Chinese Stocks Surge Amid Trump Visit, Signaling Market Optimism
By John Nada·May 14, 2026·4 min read
Chinese stocks and ETFs surged amid Trump's Beijing visit, signaling optimism in U.S.-China relations. Alibaba and Ford saw significant market activity.
Chinese stocks and ETFs experienced significant rallies as President Donald Trump met with Chinese leader Xi Jinping, indicating a potential shift in U.S.-China relations. Notably, shares of e-commerce giant Alibaba rose 8%, despite disappointing earnings, leading to a 2.5% increase in the iShares China Large-Cap ETF (FXI). This rally underscores the market's reaction to improving dialogue between the two superpowers.
Options trading data reflects this bullish sentiment, with Alibaba seeing five times more calls than puts. Over 75,000 calls were purchased compared to fewer than 12,000 puts, highlighting investor confidence, as reported by ThinkOrSwim. The overall options market saw approximately $160 million in premium traded, with 88% in calls, indicating strong bullish bets on Chinese equities. This significant volume of call options suggests that market participants are not just optimistic about immediate price movements but are also positioning for potential long-term gains.
The KraneShares China Internet ETF also garnered attention, becoming a top traded security by options volume. With over 750,000 contracts traded, almost all the premium—$48 million of $50 million—was concentrated in calls. This high volume of trading reflects a growing interest in Chinese tech sectors that have been previously underperforming. As Neil McDonald, CEO of Moomoo, noted, retail traders are considering this a 'Trump effect' on Alibaba, suggesting that improved U.S.-China relations could catalyze growth for Chinese tech stocks that have been lagging behind their U.S. counterparts.
The optimism surrounding Alibaba and the KraneShares China Internet ETF signifies a broader sentiment shift that is affecting not just individual stocks but entire sectors within the Chinese market. Traders are currently eyeing potential catalysts that could lead to sustained upward momentum, particularly as U.S.-China talks continue to evolve. The expectation is that increased dialogue could result in more favorable trade policies and economic exchanges.

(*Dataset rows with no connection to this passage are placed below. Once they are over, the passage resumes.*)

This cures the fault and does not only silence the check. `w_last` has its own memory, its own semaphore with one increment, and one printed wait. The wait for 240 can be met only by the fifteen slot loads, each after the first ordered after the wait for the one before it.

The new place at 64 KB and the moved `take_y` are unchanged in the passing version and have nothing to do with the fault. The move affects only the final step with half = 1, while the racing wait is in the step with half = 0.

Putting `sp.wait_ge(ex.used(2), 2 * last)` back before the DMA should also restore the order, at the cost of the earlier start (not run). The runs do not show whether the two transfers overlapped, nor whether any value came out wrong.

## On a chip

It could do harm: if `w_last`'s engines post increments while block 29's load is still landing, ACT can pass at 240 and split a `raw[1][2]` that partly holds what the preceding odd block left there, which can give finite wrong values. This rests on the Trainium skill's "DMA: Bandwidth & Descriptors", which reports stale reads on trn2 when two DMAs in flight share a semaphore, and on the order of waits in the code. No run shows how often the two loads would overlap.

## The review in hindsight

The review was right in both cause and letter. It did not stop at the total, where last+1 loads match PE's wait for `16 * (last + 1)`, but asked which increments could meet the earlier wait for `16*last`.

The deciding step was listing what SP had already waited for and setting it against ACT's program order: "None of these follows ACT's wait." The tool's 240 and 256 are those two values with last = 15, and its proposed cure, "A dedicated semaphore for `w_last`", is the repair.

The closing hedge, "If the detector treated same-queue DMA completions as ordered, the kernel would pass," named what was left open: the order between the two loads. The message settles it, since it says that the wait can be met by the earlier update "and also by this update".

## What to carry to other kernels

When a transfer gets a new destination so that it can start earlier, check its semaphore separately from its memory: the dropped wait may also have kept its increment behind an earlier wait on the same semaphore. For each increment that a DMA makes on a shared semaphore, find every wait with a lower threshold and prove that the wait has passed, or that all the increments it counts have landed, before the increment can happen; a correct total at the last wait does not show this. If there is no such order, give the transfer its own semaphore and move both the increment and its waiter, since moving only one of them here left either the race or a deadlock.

Ford Motor Company emerged as an unexpected beneficiary of these market dynamics, with shares soaring 13% after a Morgan Stanley analyst highlighted its positive energy-storage licensing agreement with China's Contemporary Amperex Technology, CATL. This partnership is particularly noteworthy as it aligns Ford with a leading player in the global battery market, which is crucial for the future of electric vehicles. Options trading for Ford also leaned heavily bullish, with significantly more calls than puts, reflecting growing investor confidence in the company's prospects. A notable trade involved purchasing 7,000 puts, signaling a bet that Ford stock will rise over 25% by January. This activity indicates a strong belief in Ford's strategic direction and its ability to capitalize on emerging trends in green technology.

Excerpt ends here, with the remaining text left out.